Hotel work (non-teaching) can become pretty good...but one does start out at the stinky bottom and work oneself half nuts to get there.
English teaching gigs like the one you describe can be pretty sweet, though, with a little luck. A hotel suite isn't a room...it can be pretty comfortable, and you shouldn't have the privacy/intrusion problems one can encounter at a uni or public school. The "office hours" likely entail being around to coach/proof/etc. plus some freedom to walk around the hotel and interact with the staff. (I've taught a lot of hotels, and I tend to like hotel workers. They seem to be a bit more fun than managers/engineers/businesspeople.
) You may be able to negotiate meals- but they'll be in the staff cafeteria, not the buffet.

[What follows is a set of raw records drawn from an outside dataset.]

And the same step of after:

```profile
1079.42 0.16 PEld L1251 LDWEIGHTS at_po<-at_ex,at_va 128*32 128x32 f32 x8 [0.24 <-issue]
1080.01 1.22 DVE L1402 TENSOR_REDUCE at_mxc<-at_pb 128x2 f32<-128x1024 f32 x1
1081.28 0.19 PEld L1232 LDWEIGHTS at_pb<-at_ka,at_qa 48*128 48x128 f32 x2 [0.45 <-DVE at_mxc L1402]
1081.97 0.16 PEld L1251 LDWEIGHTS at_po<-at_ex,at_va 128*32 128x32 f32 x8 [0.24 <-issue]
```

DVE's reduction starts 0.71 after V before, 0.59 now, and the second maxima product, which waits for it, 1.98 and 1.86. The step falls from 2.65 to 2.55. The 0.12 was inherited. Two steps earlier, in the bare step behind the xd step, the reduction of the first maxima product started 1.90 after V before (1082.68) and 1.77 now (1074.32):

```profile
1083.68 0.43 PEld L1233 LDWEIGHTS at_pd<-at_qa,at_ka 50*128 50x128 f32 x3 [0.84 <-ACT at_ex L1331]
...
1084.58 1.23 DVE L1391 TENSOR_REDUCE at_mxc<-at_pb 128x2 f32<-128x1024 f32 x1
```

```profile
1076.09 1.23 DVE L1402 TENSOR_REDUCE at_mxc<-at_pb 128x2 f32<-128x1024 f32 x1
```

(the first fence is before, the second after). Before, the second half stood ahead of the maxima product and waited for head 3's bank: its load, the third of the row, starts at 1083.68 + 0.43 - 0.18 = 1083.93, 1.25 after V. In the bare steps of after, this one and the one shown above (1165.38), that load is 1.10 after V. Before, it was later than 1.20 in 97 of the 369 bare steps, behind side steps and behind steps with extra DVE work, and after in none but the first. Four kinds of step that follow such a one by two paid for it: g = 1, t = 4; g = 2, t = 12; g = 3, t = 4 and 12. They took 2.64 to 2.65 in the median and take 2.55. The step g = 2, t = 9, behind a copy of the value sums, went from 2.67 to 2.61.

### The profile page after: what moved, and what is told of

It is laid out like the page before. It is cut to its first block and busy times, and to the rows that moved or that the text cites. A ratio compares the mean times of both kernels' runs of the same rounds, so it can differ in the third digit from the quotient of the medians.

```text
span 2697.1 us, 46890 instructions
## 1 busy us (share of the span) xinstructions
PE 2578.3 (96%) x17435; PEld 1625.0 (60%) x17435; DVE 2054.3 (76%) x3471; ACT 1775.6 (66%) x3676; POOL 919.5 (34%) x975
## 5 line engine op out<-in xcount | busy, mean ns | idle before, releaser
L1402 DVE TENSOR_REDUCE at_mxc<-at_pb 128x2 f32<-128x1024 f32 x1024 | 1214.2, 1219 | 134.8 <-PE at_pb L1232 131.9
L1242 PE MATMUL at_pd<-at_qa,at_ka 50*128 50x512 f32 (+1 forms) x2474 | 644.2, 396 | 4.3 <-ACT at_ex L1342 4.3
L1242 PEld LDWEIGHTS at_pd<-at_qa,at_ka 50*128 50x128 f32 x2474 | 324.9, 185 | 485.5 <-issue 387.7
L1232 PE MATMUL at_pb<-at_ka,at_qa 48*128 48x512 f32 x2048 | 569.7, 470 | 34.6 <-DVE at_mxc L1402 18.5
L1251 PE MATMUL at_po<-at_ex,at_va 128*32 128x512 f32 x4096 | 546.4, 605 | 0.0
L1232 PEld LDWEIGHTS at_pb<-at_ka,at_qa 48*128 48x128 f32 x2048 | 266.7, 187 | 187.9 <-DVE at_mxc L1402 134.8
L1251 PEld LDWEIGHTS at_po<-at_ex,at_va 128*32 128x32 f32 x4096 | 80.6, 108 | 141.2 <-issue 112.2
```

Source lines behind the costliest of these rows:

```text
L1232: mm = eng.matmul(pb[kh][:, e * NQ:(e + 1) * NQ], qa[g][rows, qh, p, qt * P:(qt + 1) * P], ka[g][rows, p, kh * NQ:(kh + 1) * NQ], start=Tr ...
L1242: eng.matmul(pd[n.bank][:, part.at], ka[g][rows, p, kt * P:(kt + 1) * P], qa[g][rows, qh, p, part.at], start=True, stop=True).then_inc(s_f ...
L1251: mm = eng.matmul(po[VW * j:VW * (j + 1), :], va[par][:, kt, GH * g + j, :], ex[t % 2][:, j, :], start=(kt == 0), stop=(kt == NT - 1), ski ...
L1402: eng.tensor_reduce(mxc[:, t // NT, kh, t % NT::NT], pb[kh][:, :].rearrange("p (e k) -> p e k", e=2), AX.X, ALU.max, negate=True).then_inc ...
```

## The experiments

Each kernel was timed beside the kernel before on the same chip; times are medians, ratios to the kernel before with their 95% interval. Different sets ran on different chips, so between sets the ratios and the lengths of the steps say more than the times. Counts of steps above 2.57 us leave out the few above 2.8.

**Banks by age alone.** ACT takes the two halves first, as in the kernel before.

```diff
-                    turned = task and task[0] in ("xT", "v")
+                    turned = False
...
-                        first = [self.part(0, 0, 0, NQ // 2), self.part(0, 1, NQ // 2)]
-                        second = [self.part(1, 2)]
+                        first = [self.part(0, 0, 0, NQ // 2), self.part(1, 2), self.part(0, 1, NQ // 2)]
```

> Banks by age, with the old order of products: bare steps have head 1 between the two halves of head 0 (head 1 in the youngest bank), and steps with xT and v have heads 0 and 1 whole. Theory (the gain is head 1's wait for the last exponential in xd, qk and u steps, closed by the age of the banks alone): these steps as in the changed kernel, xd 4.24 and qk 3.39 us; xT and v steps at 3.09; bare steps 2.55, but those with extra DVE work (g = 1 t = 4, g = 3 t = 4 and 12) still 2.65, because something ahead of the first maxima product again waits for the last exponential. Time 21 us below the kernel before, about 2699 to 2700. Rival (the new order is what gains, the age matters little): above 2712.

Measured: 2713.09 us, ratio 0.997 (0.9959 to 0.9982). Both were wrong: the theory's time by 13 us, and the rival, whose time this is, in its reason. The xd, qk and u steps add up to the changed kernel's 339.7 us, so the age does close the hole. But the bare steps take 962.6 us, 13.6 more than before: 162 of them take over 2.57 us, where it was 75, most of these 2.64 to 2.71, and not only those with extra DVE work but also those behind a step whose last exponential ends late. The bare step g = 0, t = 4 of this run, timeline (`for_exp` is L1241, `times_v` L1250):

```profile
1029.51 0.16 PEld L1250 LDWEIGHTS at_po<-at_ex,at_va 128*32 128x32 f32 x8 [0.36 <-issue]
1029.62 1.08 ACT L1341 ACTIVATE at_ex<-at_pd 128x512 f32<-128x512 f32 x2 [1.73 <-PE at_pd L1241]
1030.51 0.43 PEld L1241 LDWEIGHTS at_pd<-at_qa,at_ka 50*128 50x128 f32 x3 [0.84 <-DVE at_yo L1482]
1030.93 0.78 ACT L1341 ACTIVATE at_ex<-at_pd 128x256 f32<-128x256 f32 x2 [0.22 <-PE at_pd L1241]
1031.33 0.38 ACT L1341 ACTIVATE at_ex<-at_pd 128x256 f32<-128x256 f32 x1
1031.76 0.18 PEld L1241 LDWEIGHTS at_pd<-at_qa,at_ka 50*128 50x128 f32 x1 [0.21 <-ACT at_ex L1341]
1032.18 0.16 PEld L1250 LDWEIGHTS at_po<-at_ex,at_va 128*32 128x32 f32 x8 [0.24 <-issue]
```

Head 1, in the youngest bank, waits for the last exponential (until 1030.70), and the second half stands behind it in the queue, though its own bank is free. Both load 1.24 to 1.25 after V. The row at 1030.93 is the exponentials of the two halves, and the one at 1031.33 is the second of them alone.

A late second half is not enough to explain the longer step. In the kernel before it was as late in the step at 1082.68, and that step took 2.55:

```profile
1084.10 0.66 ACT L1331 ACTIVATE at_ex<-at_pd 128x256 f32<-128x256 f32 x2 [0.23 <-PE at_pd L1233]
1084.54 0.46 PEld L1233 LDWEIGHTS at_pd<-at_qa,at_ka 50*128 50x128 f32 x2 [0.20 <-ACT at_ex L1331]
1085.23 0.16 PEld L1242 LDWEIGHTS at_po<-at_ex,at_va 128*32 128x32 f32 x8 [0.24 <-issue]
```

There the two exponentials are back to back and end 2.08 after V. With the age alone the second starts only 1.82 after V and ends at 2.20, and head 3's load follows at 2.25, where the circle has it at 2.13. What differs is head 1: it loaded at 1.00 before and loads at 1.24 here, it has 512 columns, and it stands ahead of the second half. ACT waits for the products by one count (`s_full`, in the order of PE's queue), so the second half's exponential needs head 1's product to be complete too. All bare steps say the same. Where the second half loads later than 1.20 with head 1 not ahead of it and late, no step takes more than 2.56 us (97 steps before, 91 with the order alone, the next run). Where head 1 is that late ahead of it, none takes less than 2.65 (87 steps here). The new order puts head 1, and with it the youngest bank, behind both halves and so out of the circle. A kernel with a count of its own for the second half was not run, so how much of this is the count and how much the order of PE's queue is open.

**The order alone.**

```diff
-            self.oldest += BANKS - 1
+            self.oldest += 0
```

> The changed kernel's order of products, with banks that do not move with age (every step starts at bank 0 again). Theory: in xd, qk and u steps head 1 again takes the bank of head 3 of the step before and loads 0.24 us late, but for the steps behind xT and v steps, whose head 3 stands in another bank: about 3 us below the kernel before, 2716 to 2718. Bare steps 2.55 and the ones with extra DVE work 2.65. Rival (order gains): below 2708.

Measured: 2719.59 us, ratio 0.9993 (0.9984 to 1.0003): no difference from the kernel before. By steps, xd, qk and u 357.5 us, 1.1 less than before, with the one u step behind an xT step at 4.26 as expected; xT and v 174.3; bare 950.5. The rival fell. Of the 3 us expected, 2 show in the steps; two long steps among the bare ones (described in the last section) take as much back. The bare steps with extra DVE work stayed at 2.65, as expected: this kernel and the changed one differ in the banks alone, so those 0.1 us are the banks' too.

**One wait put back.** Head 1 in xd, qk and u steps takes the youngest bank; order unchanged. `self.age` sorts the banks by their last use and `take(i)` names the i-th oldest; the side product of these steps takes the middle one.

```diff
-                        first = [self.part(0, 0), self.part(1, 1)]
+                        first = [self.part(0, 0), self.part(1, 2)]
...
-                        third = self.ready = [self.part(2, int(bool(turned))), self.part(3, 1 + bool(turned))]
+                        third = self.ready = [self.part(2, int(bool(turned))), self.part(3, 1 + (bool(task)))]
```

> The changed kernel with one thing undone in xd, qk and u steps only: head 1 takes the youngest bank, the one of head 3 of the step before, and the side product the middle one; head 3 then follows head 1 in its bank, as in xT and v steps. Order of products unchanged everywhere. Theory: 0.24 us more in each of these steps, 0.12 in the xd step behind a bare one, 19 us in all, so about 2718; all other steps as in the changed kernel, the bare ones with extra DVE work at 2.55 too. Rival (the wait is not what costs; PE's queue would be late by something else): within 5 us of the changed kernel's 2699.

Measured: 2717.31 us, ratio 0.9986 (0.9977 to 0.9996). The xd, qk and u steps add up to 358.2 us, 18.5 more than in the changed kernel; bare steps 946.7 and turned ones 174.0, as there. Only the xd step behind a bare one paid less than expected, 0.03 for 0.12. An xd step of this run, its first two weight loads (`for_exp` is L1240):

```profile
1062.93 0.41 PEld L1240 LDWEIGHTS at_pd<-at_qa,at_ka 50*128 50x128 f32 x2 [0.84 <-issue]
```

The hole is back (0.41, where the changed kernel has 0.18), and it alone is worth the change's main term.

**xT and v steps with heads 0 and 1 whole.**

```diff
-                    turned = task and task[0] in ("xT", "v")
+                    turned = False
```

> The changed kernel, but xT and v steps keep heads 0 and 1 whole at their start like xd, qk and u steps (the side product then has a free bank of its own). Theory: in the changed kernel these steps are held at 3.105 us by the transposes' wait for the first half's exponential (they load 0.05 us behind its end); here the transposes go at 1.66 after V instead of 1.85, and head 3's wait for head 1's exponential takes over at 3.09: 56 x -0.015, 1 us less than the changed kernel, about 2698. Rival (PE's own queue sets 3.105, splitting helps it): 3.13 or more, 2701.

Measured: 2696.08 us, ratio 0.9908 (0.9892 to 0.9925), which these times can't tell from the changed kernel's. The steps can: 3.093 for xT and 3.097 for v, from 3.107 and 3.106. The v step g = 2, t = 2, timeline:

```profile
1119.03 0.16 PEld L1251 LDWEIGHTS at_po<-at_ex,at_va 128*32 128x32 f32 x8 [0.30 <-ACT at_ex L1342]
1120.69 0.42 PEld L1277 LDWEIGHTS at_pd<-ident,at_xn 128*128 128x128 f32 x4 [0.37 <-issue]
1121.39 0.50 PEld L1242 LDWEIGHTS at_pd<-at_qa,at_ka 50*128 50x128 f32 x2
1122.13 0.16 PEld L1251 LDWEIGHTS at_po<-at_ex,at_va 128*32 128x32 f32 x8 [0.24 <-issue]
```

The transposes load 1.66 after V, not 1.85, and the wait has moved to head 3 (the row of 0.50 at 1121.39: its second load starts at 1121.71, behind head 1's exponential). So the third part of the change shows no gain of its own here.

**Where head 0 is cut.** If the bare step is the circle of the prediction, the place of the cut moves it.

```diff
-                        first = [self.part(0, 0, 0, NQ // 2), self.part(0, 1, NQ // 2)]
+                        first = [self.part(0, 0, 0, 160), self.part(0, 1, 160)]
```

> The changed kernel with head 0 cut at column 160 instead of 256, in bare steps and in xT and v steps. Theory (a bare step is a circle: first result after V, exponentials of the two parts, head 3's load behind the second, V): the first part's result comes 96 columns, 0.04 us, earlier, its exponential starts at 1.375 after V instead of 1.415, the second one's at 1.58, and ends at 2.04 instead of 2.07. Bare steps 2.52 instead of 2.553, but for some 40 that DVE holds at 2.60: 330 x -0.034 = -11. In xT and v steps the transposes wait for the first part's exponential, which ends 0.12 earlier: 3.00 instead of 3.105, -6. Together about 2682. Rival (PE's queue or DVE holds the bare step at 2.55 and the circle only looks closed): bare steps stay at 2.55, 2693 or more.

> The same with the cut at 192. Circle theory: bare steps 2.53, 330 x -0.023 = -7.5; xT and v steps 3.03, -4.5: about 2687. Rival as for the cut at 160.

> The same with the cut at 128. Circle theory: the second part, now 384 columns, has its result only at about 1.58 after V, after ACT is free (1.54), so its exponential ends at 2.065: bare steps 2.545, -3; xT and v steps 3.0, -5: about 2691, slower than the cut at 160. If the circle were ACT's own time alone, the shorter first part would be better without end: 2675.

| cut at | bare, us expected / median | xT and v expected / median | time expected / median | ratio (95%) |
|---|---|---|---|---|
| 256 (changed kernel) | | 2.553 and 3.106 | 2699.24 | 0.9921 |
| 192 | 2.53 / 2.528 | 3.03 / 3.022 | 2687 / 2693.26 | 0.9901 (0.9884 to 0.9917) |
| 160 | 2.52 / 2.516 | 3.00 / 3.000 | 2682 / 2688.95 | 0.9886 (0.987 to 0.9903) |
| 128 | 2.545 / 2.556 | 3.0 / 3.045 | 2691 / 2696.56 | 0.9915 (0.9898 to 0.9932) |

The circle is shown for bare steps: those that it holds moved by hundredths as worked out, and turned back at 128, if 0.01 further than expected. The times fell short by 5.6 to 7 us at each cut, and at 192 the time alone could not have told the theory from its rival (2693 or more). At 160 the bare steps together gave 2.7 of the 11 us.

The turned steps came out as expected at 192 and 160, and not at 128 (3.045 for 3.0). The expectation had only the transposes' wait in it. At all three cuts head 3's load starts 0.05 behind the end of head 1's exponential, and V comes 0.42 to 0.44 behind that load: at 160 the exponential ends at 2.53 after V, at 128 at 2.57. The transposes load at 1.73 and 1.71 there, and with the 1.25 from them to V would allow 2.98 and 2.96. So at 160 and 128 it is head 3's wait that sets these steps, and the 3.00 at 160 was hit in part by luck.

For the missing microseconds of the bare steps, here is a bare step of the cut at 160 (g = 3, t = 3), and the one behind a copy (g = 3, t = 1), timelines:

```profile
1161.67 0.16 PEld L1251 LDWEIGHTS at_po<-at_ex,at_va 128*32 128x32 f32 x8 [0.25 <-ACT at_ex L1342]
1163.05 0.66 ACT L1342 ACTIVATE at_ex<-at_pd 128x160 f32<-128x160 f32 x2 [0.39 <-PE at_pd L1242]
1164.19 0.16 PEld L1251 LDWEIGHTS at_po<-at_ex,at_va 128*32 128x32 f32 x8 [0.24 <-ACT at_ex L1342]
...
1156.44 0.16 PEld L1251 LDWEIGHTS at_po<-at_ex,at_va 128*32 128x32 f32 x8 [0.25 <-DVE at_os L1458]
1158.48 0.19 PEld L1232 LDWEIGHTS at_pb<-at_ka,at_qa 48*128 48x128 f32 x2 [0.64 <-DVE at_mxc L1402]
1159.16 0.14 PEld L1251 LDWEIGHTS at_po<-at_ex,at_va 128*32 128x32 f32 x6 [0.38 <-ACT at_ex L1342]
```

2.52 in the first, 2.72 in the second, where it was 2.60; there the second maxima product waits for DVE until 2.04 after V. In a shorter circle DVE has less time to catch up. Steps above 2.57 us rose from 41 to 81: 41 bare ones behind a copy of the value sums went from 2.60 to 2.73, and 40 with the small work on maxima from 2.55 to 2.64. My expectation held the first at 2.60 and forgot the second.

A great hotel is a wonderful thing...working conditions can be primo. 'Course, it helps if the Training Manager is sane...and many are not...
I think a good working figure for Harbin in this scenario might be 5500-7000 per month.
Usually, the worst things about hotels are not the conditions or pay or anything like that. The big challenges include:
- It's almost impossible to find hotel-specific textbooks that don't totally suck. I gave up and wrote my own.
- Hotels are chronically short-staffed, and it may be difficult for your students to find much time and energy for English. Also, although hotels shell out a lot of money for luxury touches for guests, they are incredibly cheap MoFos when it comes to everything else. Many hotel workers have hard, dirty jobs that they regard as short term (ie non-career-related), for which they get paid very little and endure poor living and working conditions...which means that while they may like you and your class, they can find it very hard to get motivated to study English.
- Hotels often expect (and really need) insanely fast results from English training, regardless of initial level of the students. Many hotels in China routinely send recruiting expeditions out to poor hinterland provinces, literally driving to the cabbage fields to recruit young people with little education and few other prospects, willing to work cheap in exchange for a ticket out to almost anywhere except where they are now. These people are too often expected to be working effectively as waiters and waitresses in 5-star Western restaurants within a few weeks or months. Many of the people under the greatest pressure to learn English (foodservice is a nightmare for this!) are also those least equipped to have a real shot at it.
- Hotels are very challenging communications environments, even among native speakers. They provide vast numbers of services and amenities, and are notorious for weird questions/requests and fussy, demanding, volatile guests. Some of the vocabulary, such as in foodservice, is quite difficult and specialized. Many of the things done and seen and sold in hotels are to the students utterly foreign in concept...much less the language.
I really like working in hotels. But it can be very challenging and not a little frustrating.